Elizabeth Warren sounds the alarm on a mounting housing crisis — and the profiteers who will take advantage

During her 2020 presidential primary campaign, Sen. Elizabeth Warren had a lot to say about the United States’ housing crisis — and after suspending her campaign and endorsing former Vice President Joe Biden (now the presumptive Democratic nominee), the Massachusetts senator continued to address the subject. Warren, in an op-ed she wrote for the Washington Post with Carroll Fife (director of the Oakland office of the Alliance of Californians for Community Empowerment), stresses that the coronavirus pandemic has made a brutal housing crisis even worse. And private equity firms, according to Warren and Fife, are hoping to cash in on the misery by gobbling up “distressed real estate.”
“The nation is facing an accelerating housing crisis,” Warren and Fife warn. “Too many people had no stable housing before the pandemic hit, and COVID-19 has made the problem even worse. Renters who were already facing an affordable housing shortage — with many spending more than half of their income on rent — now have no federal rental assistance or federal protection from eviction. Homeowners have less than a month left of foreclosure protection.
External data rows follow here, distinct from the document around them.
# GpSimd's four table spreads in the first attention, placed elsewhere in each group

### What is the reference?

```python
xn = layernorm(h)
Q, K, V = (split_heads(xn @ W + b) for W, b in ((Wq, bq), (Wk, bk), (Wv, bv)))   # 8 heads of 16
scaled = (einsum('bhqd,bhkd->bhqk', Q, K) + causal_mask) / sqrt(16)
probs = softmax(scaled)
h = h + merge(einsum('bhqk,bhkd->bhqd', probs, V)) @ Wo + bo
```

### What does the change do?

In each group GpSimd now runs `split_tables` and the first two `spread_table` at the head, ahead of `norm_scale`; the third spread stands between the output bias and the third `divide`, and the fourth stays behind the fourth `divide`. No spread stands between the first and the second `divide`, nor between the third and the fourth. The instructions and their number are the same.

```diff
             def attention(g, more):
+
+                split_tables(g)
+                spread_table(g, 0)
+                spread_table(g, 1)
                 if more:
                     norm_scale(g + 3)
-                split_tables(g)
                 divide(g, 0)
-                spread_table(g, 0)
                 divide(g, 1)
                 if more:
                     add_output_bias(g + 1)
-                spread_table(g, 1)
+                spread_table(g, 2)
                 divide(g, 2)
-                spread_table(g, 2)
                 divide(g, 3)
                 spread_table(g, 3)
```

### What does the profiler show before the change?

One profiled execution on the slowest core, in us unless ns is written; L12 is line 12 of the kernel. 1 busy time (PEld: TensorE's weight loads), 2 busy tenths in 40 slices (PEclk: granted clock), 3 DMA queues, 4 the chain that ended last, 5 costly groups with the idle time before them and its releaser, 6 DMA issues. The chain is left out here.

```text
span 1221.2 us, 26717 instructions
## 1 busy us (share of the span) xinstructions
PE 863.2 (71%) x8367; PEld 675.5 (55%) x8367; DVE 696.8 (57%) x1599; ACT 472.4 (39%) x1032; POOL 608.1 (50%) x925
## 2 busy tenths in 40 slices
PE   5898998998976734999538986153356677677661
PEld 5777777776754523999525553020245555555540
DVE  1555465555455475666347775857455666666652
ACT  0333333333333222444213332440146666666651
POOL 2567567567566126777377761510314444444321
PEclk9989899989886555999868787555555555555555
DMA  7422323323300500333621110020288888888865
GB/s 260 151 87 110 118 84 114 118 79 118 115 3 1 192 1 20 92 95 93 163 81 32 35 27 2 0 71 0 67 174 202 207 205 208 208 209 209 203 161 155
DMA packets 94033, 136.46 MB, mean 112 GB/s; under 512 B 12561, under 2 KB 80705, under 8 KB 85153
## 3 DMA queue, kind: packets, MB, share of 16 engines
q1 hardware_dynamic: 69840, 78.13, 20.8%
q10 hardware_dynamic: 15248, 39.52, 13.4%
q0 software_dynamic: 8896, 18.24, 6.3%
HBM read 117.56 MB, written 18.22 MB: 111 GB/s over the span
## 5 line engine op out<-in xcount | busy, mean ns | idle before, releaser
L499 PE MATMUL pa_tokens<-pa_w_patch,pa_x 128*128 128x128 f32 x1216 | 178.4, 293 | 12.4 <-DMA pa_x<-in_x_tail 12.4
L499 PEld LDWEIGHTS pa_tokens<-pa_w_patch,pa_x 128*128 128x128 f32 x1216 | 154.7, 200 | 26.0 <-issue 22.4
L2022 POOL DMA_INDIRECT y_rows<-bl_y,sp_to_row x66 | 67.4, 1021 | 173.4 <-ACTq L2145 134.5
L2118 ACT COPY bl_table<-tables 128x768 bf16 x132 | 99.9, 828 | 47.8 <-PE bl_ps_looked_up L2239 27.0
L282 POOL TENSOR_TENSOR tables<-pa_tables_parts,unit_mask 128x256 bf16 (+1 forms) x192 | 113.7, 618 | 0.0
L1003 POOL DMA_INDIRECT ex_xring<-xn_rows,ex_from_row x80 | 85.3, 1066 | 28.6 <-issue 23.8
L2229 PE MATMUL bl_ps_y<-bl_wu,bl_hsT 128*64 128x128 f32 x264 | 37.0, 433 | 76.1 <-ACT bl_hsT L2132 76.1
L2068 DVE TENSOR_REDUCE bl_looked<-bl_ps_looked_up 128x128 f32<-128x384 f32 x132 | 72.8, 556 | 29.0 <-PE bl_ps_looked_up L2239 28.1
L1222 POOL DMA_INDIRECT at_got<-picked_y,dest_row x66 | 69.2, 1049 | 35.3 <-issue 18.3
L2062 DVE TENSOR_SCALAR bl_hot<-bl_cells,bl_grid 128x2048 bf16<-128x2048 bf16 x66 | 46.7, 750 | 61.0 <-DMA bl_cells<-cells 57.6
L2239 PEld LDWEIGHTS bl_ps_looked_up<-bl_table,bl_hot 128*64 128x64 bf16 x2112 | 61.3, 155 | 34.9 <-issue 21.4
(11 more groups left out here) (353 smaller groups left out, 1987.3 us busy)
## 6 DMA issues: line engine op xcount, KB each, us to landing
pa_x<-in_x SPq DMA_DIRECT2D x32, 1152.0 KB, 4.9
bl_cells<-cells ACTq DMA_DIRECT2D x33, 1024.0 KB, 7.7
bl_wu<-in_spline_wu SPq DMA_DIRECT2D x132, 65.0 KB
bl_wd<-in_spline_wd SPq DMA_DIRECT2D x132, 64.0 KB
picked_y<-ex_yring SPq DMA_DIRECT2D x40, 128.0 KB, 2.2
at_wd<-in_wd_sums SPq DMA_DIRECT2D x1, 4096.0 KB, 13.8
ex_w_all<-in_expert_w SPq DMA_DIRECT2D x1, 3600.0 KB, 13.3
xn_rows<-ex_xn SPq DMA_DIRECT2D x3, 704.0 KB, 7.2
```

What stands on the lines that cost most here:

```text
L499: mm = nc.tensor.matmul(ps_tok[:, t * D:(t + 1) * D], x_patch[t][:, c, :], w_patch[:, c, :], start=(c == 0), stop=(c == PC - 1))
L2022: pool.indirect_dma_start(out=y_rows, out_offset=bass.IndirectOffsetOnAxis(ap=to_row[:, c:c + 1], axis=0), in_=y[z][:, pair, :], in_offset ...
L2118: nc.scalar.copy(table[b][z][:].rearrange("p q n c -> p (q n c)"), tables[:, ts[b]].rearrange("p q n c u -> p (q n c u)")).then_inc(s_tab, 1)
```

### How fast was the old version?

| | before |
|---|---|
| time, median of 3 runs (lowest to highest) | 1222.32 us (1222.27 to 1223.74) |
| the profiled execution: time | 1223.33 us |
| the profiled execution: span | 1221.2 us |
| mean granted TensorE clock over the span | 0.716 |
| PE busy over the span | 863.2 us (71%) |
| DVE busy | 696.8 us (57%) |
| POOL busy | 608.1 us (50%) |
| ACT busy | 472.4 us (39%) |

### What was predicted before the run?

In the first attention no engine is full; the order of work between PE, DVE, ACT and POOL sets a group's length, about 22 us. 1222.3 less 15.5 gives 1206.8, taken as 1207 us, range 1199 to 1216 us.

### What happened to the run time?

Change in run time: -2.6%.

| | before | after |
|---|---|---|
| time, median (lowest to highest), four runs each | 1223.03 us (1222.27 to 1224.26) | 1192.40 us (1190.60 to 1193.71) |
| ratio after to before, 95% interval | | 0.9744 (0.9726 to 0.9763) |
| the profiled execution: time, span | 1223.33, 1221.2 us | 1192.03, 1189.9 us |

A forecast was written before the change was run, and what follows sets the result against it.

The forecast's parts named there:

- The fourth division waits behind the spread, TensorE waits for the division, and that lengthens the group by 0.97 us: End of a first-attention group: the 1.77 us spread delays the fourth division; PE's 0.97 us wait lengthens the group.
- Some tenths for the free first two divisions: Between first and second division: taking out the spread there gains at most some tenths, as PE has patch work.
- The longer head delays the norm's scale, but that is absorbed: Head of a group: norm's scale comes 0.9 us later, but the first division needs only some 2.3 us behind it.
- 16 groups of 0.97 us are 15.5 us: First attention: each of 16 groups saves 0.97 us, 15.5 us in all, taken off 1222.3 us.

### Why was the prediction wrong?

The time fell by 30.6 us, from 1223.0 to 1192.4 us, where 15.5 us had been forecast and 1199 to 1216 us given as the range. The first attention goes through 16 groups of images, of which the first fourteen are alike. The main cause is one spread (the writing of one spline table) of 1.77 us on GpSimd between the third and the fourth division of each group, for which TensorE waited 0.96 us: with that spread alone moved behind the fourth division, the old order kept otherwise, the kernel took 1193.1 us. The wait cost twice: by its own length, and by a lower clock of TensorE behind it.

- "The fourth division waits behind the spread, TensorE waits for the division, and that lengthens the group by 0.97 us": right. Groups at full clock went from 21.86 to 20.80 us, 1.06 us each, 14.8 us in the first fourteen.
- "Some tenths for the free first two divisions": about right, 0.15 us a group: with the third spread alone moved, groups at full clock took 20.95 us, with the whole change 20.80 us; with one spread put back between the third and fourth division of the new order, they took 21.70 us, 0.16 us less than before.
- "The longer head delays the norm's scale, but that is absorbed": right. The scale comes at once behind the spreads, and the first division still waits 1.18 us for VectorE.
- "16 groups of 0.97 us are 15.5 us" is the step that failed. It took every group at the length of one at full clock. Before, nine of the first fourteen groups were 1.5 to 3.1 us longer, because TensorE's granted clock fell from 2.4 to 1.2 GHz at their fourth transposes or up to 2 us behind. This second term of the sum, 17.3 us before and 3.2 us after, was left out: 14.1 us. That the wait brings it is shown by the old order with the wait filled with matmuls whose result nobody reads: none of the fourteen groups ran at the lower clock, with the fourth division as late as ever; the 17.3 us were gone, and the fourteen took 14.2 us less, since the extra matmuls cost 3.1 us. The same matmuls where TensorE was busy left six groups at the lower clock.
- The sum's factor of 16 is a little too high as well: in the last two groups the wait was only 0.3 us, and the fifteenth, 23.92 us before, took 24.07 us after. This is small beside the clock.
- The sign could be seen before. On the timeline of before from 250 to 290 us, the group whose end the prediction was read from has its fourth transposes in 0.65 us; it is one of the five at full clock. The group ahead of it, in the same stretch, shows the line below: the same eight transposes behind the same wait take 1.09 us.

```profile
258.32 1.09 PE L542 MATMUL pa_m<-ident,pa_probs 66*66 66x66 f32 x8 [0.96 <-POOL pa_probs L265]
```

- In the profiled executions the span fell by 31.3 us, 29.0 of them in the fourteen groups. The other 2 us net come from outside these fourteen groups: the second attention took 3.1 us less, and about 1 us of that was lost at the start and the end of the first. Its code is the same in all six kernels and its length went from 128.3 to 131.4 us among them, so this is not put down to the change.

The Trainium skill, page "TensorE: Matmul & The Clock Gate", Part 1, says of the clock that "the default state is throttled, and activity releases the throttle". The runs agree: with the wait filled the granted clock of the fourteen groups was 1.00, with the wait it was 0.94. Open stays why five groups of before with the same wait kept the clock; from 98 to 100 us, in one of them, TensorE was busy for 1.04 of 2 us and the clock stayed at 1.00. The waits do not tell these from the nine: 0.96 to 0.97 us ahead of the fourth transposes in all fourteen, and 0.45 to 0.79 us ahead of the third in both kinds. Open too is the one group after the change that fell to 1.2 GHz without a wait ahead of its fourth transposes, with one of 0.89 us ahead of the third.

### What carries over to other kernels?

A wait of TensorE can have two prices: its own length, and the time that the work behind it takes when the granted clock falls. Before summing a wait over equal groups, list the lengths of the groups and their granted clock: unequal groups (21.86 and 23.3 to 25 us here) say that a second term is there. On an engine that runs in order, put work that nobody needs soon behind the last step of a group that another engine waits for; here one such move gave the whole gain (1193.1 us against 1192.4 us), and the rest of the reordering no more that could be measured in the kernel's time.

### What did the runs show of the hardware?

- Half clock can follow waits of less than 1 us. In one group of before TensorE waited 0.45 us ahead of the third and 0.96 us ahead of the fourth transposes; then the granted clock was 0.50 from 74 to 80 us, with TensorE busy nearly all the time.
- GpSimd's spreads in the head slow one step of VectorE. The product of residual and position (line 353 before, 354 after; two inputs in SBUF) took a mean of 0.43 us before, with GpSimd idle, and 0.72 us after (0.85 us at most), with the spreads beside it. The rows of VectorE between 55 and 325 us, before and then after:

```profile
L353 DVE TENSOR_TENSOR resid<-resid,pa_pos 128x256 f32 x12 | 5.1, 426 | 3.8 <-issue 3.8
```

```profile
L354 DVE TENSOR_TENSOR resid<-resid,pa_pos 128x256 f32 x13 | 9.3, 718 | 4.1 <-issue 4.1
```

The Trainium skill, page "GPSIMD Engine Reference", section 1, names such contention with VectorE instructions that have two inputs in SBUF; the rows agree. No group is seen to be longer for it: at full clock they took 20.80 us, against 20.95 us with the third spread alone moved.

And more than 30 million people receiving unemployment insurance just saw their benefits cut by $600 a week, raising the threat of a wave of defaults that could trigger a double-dip recession.”
But while “families” see as a “looming catastrophe,” they add, “private equity firms just see dollar signs.” And Warren and Fife cite a Wall Street Journal report that investors are hoping to buy “distressed real-estate assets at bargain prices.”
According to Warren and Fife, such “profiteering” is “straight out of private equity’s playbook during the 2008 financial crisis.”
“Following the 2008 crash,” they explain, “corporations that grabbed up properties on the cheap, converted those homes into rentals and turned into the worst kind of slumlords — jacking up rents, neglecting maintenance requests and health and safety concerns, and eagerly assessing fines, fees and eviction notices. Other corporate-owned homes were left vacant in a hoarding of housing stock. We cannot stand by while this history repeats itself.”
Warren and Fife’s recommendations range from “strong federal legislation to guard against the coming wave of evictions and foreclosures, including emergency rental assistance” to preventing “predatory companies from further destabilizing neighborhoods and profiting off the displacement of families.”
“If we fail to prevent another private equity real estate grab,” Warren and Fife warn, “we risk allowing another massive upheaval in the housing market that could wreak more havoc on low-income Americans — especially black and brown families still recovering from losing their homes a decade ago. Against a decades-long backdrop of racist federal policies that have impeded black homeownership, lawmakers’ refusal to proactively address this problem would be an indefensible oversight that would again give Wall Street carte blanche to use a national crisis to enact a massive, generational transfer of wealth from vulnerable Americans to corporations.”